Was that necessary? Some sort of pre-existing grudge, maybe?
The
Phoenix Hawk paid for its gratuitous cheap shot by absorbing a salvo from the
Dervish, which had apparently finally decided to get involved in the fight, and the Red
Centurion was approaching fast. The
Hawk pilot fired his jump jets… and the holo froze, the
Phoenix Hawk hanging suspended in mid air.
“The exercise is over,” Lobenhofer barked. “Everyone out of the pods, now!” The more senior instructor’s Teutonic features had turned an incandescent shade of pink below his graying blond crew cut. Kit trailed behind him as he stomped down the stairs from the control room to the simulator hall floor where the seven cadets were standing around the pods, shifting uneasily on their feet in shorts, T-shirts, and cooling vests. Some shot accusatory looks at each other, but one - the
Phoenix Hawk pilot - stared straight ahead, his face an unreadable mask. Kit recognized him as one of the more hostile faces at the start of her classroom lecture a few days before.
“Tanner!” Lobenhofer shouted. The
Phoenix Hawk pilot’s face flinched just a hair and Kit gathered Tanner was the cadet’s name. “We have things to discuss. Everyone else, out! We’ll try to pull some lessons out of this shit show later.” Six of the cadets filed out of the hall, leaving Tanner, Lobenhofer, and Kit standing in silence.
When the older instructor finally spoke it was in a low rumble. “Do you want to tell me what the hell I just saw?”
“I don’t know what you mean, sir.”
“You know exactly what I mean!” Lobenhofer roared. “Why did you fire into Stepnik’s cockpit when he was already out of the fight?”
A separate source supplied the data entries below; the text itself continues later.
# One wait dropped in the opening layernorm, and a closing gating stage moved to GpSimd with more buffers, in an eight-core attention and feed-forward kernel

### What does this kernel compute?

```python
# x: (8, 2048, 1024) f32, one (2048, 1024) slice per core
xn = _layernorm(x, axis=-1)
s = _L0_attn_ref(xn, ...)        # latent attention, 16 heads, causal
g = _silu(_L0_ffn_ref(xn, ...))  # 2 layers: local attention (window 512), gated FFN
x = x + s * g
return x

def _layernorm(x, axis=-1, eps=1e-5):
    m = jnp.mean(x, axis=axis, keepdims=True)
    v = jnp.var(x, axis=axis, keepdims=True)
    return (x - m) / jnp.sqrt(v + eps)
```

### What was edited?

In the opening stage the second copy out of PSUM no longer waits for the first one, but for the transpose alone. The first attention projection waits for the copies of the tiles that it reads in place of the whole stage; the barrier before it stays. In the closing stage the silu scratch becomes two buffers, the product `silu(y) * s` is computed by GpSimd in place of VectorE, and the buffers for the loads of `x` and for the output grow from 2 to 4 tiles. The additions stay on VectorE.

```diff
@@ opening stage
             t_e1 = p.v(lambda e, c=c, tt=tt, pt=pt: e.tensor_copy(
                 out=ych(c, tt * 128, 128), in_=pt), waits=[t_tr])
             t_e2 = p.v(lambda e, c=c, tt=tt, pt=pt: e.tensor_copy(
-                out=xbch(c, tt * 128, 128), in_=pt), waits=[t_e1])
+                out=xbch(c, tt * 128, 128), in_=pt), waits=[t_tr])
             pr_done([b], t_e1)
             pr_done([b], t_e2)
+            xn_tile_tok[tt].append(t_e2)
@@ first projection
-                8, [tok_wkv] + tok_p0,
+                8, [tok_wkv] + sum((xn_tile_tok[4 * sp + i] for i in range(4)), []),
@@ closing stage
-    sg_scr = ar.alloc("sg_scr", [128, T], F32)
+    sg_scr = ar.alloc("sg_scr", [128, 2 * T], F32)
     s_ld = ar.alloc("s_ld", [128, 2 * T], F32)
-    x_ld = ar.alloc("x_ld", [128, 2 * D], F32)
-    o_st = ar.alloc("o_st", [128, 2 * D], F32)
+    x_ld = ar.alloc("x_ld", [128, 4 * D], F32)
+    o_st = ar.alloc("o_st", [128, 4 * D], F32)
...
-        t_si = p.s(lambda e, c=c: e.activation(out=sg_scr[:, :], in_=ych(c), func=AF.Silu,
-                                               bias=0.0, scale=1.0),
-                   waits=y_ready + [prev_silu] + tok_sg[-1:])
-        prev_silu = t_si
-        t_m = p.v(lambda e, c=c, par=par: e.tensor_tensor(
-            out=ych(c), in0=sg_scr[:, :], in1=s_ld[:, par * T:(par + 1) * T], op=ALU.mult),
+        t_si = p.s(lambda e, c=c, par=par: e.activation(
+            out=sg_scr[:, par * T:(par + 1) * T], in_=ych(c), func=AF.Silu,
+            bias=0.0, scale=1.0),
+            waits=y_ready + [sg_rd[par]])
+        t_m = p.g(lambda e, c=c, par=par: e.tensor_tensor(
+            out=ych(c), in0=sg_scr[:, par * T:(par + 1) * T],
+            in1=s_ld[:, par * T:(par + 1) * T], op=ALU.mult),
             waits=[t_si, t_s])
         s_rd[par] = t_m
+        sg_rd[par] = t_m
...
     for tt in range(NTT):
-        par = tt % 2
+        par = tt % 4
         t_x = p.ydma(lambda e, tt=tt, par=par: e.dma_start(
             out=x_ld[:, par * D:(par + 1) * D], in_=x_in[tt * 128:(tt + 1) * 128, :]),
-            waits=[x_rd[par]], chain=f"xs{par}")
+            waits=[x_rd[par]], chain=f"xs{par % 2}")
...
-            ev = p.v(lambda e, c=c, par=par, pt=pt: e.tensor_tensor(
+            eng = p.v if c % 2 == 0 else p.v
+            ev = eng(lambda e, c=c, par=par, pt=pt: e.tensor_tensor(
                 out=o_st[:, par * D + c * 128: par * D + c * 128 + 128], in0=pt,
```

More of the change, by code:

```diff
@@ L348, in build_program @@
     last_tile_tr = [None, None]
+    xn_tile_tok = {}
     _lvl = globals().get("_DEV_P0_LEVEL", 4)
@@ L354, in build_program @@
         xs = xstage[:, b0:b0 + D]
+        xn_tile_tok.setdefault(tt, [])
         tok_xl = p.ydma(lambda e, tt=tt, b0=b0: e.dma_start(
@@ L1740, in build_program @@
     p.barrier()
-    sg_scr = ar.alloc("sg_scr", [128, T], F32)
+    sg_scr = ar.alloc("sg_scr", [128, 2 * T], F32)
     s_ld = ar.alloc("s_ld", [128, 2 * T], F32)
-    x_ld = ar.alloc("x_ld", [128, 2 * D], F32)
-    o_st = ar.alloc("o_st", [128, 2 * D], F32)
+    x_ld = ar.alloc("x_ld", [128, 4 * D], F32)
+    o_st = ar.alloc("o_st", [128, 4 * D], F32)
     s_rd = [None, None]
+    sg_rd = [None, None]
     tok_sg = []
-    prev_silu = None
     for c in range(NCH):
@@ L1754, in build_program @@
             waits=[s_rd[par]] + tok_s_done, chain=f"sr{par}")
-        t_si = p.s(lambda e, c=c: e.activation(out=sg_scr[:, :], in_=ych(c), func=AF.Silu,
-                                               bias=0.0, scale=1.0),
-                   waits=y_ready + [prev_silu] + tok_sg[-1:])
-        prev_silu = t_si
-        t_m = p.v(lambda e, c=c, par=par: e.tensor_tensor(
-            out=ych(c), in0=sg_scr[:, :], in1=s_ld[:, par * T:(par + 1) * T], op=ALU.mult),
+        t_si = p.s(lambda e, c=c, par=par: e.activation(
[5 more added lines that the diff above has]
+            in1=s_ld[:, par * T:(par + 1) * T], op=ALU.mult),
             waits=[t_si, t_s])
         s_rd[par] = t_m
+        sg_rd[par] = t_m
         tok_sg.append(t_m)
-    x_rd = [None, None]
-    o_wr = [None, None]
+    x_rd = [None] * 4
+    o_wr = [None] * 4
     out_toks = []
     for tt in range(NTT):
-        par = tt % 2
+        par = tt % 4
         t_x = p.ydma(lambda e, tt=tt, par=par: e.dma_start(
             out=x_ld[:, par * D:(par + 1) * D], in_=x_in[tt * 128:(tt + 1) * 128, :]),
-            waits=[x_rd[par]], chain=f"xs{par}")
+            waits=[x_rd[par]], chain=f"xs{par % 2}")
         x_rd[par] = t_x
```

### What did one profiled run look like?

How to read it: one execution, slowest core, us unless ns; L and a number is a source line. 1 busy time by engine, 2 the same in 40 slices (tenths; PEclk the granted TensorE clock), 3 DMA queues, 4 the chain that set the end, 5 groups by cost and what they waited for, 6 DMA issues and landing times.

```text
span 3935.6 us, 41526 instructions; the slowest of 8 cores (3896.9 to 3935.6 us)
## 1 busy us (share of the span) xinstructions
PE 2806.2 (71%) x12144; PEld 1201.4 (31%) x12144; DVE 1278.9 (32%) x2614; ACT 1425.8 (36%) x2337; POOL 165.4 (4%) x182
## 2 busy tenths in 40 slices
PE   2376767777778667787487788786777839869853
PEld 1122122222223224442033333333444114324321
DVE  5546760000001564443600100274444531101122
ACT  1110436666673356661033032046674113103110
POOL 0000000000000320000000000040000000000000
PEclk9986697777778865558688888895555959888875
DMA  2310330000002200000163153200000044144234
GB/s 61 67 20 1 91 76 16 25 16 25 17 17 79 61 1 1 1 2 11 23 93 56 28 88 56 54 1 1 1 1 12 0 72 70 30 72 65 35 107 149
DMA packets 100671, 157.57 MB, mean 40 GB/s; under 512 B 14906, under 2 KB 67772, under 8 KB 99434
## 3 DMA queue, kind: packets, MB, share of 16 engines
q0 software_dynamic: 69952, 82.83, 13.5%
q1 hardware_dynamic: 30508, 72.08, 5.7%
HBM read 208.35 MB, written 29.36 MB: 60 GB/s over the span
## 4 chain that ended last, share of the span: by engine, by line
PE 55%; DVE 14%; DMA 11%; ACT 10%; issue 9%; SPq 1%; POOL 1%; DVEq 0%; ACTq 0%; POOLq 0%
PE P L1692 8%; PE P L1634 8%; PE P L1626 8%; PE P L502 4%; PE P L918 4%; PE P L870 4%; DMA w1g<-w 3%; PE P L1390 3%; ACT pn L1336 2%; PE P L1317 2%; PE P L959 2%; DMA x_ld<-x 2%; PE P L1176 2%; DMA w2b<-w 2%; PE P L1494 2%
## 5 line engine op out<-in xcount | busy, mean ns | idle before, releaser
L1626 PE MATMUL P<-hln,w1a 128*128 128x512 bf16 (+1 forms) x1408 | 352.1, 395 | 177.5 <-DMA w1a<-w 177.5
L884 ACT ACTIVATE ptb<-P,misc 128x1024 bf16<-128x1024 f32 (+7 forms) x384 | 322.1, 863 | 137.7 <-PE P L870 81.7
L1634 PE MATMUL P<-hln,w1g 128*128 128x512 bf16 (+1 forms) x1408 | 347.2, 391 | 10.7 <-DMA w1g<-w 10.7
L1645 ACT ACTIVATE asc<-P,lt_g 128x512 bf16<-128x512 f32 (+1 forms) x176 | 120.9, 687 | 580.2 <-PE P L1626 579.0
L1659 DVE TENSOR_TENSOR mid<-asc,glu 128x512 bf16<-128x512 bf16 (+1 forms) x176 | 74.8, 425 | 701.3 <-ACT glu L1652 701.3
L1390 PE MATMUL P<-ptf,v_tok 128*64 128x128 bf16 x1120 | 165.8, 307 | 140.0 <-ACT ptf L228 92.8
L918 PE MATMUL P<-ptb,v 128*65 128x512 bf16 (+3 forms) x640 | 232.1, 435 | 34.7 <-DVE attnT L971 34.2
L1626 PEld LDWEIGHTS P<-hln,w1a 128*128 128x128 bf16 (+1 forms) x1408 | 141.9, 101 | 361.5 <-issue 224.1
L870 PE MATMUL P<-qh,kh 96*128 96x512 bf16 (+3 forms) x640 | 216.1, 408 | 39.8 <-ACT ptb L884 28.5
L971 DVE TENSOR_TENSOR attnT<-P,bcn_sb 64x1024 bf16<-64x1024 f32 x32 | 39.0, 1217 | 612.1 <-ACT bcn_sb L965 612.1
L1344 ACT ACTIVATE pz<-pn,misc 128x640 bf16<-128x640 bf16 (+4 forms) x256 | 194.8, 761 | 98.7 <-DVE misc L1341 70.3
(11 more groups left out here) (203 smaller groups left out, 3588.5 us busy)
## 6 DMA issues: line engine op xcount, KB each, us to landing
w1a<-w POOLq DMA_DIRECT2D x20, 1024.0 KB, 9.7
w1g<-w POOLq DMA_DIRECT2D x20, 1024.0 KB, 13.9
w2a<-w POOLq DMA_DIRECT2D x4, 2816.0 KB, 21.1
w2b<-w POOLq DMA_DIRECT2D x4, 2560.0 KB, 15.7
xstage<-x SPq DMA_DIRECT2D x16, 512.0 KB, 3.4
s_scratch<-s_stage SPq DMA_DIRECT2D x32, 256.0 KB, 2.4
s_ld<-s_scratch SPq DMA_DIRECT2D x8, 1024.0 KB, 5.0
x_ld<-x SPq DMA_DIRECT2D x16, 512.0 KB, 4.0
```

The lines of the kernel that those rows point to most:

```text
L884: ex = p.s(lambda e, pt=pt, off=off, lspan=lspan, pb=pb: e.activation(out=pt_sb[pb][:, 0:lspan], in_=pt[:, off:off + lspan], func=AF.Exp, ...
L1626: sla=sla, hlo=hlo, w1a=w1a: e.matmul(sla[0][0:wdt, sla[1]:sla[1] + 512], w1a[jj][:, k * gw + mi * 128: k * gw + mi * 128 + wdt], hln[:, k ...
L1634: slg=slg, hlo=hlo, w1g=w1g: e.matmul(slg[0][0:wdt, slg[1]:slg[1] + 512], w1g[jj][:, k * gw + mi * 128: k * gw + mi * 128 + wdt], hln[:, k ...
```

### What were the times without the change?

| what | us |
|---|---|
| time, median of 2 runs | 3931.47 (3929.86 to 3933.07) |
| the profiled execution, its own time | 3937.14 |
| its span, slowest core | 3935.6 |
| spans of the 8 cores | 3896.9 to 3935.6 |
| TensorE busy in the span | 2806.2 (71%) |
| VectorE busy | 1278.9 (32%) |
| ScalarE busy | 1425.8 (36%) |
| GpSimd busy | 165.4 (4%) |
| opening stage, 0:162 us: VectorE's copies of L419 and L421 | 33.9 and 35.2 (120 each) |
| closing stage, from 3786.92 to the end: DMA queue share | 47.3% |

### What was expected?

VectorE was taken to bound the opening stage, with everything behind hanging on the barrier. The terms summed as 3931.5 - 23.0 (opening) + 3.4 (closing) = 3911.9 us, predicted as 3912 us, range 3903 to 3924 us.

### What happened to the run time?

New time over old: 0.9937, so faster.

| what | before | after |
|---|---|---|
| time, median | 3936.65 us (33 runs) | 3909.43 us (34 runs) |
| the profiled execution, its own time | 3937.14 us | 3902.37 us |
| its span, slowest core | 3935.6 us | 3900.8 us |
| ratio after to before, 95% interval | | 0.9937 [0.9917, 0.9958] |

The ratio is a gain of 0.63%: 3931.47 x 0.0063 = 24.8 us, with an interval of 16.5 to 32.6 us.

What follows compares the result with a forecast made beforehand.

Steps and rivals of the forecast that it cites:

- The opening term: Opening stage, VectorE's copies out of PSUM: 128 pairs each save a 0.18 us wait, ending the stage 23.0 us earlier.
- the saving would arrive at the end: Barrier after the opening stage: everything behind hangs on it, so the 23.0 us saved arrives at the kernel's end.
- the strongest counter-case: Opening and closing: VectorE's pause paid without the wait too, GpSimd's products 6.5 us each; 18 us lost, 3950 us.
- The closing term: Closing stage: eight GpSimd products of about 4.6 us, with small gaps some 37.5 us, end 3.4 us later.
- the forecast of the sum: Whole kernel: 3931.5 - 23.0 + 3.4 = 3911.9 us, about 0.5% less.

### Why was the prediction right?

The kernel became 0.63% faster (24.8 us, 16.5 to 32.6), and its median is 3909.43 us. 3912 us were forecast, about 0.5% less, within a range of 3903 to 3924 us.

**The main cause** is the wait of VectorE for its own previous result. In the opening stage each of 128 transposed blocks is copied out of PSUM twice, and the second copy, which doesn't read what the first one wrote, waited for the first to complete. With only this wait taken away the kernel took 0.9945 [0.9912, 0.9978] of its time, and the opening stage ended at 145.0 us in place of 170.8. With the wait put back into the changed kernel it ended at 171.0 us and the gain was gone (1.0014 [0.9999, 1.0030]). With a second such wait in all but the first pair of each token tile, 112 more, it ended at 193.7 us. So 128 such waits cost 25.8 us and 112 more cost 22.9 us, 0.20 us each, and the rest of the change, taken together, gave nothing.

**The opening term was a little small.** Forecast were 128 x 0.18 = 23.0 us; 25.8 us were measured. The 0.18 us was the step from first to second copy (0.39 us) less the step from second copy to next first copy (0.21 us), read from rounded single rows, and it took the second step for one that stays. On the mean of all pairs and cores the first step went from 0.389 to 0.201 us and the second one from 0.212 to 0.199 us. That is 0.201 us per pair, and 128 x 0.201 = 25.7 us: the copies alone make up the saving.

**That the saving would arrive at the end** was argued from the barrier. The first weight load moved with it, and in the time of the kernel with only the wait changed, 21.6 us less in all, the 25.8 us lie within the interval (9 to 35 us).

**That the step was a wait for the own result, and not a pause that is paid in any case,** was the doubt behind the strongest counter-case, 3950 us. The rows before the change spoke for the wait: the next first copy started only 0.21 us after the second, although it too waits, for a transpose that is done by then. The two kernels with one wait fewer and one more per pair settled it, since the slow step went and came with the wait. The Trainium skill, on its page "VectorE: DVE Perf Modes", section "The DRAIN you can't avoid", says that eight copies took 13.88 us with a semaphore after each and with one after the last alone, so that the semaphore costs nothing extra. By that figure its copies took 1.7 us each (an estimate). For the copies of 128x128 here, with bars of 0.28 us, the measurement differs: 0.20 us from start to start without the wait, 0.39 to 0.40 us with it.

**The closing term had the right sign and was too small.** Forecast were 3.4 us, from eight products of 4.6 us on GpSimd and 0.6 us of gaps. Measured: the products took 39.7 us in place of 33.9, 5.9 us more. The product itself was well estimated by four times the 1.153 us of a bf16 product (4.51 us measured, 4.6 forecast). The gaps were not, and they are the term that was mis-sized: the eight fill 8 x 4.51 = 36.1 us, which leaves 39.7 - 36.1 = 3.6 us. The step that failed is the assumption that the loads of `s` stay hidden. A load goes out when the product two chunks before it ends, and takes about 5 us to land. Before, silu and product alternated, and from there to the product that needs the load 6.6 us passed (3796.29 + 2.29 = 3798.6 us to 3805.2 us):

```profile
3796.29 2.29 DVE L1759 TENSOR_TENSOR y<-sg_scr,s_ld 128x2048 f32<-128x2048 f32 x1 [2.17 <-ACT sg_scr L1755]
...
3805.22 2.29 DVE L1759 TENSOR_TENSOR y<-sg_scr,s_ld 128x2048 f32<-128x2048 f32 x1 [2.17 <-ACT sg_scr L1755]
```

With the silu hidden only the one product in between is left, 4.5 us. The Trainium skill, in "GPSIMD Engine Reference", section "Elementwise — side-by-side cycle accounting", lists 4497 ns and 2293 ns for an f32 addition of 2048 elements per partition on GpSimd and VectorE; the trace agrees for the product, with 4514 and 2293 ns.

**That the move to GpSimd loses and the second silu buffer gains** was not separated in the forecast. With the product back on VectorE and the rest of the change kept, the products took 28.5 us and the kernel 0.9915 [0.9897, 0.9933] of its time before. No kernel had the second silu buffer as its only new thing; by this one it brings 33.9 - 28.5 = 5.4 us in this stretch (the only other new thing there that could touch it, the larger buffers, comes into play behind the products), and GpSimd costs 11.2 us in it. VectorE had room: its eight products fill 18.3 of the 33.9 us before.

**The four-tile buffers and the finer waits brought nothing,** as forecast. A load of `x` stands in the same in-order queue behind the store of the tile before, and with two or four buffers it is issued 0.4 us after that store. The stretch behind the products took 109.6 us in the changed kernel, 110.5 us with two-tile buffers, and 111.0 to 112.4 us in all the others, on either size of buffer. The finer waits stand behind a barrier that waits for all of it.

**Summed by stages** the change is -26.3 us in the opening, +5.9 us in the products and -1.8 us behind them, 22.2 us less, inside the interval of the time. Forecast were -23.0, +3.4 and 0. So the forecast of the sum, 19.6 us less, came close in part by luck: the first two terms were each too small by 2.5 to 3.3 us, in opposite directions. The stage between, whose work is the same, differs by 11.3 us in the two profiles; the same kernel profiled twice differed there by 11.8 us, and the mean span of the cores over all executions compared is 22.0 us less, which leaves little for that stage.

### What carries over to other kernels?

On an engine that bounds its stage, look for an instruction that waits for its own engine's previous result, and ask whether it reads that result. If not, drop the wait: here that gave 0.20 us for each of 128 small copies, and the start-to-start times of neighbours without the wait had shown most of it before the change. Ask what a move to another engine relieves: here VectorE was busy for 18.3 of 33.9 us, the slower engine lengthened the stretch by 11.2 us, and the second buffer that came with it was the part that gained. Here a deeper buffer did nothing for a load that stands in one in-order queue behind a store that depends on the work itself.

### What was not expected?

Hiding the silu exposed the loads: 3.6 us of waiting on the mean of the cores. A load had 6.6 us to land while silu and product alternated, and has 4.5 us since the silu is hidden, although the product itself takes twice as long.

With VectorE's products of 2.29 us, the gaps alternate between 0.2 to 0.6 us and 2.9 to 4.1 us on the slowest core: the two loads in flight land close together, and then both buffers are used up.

“It was only a simulation,” Tanner replied, then added through gritted teeth: “Sir.”
“Maybe you’ve misunderstood the point of these simulations,” Lobenhofer growled. “You train the way you fight!” Kit thought she saw Tanner’s lip quirk in a hint of a sneer as Lobenhofer recited the ancient military maxim. “You don’t shoot a MechWarrior once his ‘Mech is disabled or he’s given himself up!”
“Why not?” Tanner screamed back in Lobenhofer’s face loud enough that Kit recoiled in surprise, but she was more startled by the look on the cadet’s face. Where before there had been only sullen indifference, there was now rage, a wildness in the eyes. “You want me to treat these mock battles like the real thing? In a real fight, why should someone who was trying to kill you five seconds before get a pass just because he wasn’t good enough to get the job done? Why should he get to say ‘You got me, I’m done’ and then walk away still breathing?”
Lobenhofer absorbed the cadet’s tirade without flinching, but he was turning a deeper shade of purple. Kit was startled again when Tanner suddenly pointed a finger at her. “We all listened to her tell us that the idea of knightly, honorable combat is a bunch of bullshit!”
Lobenhofer’s head swiveled on his thick neck in Kit’s direction, as if the senior instructor had suddenly remembered she was there, and he and the cadet stared at her. She swallowed. “There may not be knights in armor, but there’s still right and wrong,” she managed. “And if you were the one on the losing side, in the knocked out ‘Mech… you wouldn’t want it to happen to you.”
Tanner sneered. “Well, I guess I’ll just have to make sure I’m not on the losing side.” Without waiting for a response from her or Lobenhofer, he stalked out of the hall.